Just as our nation faces the challenge of efficiently distributing COVID vaccines, and as a new federal administration offers hope for an expansion in the availability of health care, this examination of the ways in which our hospitals operate offers insightful suggestions about how the provision of hospital-based health care can be dramatically improved. Indeed, to the extent that the authors offer experiential as well as theoretical observations about labor-management relations, the authors' analyses appear relevant to work environments beyond hospitals, as reflected in their case studies in which they worked with General Motors and Xerox, where their interventions appear to have improved morale, efficiency, and profitability. Of added value to those with an interest in the history of labor relations, the authors offer a very brief but useful summary of that subject which helps contextualize their book.

 Jackie Mann

 Fantastic book regarding America's health care system and how it needs to change

I received an advanced copy of this book to give an honest review. I am not in the medical field and everything in this book is understandable and enlightening. America's healthcare needs a change, and I think that this book could help us change America's healthcare system for the better. I encourage you all to read it, even if you are not in the medical field.

 Adrienne

  Innovation book on the health system

Such a wonderful and innovative look at our health care system. The combination of experts from the psychiatric and labor community make you wonder why this model isn't' be adopted nation wide. For a non professional in this field, this book was an interesting and easy read. I recommend it to everyone who cares about our health care system and who would to see the inequities change.

 Leora Kahn

  How collaboration at all levels can be a force multiplier for an organization

This is a must-read for every thoughtful management and labor health care leader today. Through successful case examples, this book demonstrates how we can both lead and follow proven pathways for resolving the vexing problems care givers and managers alike face daily in their struggle to offer their best to patients and families. After years of health care and labor-management relations experience, I can confidently recommend From the Ground Up as both timely and indispensable.

Joel Fadem

SPRING Network, formerly UCLA Institute for Research on Labor & Employment and Anderson School of Management

Healthcare Leaders need to read this book .....

Our current pandemic has revealed significant flaws of our healthcare delivery system. Healthcare leaders responsible for policy and strategy now need to accelerate their ability to innovate in order to resolve significant problems in terms of the access and quality of care. Lazes’ and Rudden’s new book, From the Ground UP, provides a practical and important roadmap for achieving needed changes by engaging frontline staff in activities to restructure our current delivery systems and optimize the use of new technologies ---a must read for both management and union healthcare leaders.

Stu Winby

CEO - SPRING Network

Solving Care Quality and Systemic Problems in America’s hospitals (and beyond)
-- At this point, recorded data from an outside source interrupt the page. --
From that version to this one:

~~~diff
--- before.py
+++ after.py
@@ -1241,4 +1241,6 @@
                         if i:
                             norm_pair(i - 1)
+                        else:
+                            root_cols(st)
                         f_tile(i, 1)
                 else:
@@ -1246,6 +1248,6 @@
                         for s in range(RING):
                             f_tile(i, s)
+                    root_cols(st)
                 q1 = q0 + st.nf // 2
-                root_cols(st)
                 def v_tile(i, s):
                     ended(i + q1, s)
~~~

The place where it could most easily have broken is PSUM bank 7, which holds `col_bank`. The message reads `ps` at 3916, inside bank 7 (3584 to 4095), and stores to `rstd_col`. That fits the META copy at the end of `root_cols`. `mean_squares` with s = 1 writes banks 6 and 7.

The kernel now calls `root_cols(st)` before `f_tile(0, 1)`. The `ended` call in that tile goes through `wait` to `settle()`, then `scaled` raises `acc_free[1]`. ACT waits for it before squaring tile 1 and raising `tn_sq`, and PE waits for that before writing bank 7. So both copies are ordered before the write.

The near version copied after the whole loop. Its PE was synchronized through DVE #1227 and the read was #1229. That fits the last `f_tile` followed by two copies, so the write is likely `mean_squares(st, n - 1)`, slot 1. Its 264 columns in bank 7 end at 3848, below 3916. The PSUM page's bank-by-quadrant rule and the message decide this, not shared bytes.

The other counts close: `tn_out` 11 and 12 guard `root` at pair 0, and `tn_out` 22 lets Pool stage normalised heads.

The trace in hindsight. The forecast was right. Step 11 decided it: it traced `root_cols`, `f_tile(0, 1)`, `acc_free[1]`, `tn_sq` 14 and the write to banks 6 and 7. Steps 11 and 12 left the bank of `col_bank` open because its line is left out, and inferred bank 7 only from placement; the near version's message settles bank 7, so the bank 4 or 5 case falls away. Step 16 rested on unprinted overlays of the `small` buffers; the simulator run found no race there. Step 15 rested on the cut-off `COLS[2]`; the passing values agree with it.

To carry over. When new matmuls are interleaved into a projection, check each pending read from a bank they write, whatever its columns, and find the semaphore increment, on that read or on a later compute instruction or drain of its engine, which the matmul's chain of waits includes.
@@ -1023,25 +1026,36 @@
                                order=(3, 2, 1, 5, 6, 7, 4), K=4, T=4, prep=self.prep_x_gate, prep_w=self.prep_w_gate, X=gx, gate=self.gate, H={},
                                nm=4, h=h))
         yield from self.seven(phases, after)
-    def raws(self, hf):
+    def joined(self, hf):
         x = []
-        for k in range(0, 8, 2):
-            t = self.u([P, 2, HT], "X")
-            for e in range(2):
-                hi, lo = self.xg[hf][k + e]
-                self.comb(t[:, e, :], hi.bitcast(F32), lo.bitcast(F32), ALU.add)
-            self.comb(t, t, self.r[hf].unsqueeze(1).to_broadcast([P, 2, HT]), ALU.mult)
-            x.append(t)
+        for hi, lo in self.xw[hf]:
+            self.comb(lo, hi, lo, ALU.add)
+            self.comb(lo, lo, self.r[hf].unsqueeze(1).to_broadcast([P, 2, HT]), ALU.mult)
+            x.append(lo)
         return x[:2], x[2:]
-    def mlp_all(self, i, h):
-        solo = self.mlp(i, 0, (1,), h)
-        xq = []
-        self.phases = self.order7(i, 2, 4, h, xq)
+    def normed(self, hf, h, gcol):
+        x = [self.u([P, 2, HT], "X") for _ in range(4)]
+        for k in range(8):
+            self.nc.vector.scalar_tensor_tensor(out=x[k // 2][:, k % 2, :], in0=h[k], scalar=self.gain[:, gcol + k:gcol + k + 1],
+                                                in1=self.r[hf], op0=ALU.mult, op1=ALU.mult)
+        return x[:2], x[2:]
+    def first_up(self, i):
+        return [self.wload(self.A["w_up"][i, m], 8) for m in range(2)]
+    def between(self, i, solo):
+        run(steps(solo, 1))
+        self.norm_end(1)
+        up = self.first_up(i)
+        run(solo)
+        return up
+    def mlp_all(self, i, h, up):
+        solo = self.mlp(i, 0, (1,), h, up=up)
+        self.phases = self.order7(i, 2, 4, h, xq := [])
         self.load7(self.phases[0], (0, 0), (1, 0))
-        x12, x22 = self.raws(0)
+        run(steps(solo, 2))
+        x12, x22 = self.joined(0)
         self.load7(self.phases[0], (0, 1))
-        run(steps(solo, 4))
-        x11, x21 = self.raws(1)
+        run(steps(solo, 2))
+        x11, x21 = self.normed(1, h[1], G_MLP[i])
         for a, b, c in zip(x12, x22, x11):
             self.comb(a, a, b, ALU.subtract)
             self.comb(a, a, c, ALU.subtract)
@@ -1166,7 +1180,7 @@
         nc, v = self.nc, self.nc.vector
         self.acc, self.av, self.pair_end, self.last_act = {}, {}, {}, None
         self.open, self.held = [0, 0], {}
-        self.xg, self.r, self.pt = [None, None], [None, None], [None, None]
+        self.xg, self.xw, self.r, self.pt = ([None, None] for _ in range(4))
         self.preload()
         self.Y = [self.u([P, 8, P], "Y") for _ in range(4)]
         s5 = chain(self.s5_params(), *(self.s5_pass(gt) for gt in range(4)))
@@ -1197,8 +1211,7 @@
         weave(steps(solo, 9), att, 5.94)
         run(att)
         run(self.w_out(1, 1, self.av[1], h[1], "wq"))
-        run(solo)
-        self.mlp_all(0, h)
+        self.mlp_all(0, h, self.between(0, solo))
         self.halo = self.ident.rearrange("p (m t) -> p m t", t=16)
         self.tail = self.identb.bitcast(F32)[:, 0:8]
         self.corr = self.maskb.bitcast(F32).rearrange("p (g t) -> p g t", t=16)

“From the Ground Up provides a roadmap for how Labor-Management Partnerships (LMPs)  work, describing essential core practices for their success. Involving all constituents in a well-structured analysis of organizational problems, unit by unit, LMP’s allow groups of managers, administrators, and staff to develop and implement solutions to their pressing quality of care or production issues. In healthcare, Labor-Management Partnerships have improved patient care, controlled costs, and helped to create more meaningful work for frontline clinicians in a variety of settings.”

Porchlight – December 2, 2020

 Forskningpolitikk quarterly review 9, November 2020

(an Norwegian journal discussing focusing on issues of innovation and education)

The book (From the Ground Up) sheds light on the experiences of successful collaborative projects in American healthcare organizations… How managers, union leaders and frontline staff have created common learning arenas and developed joint cooperation.

The book clearly describes the need for healthcare workers to be involved in resolving workplace problems together for the benefit of patients, employees, and managers.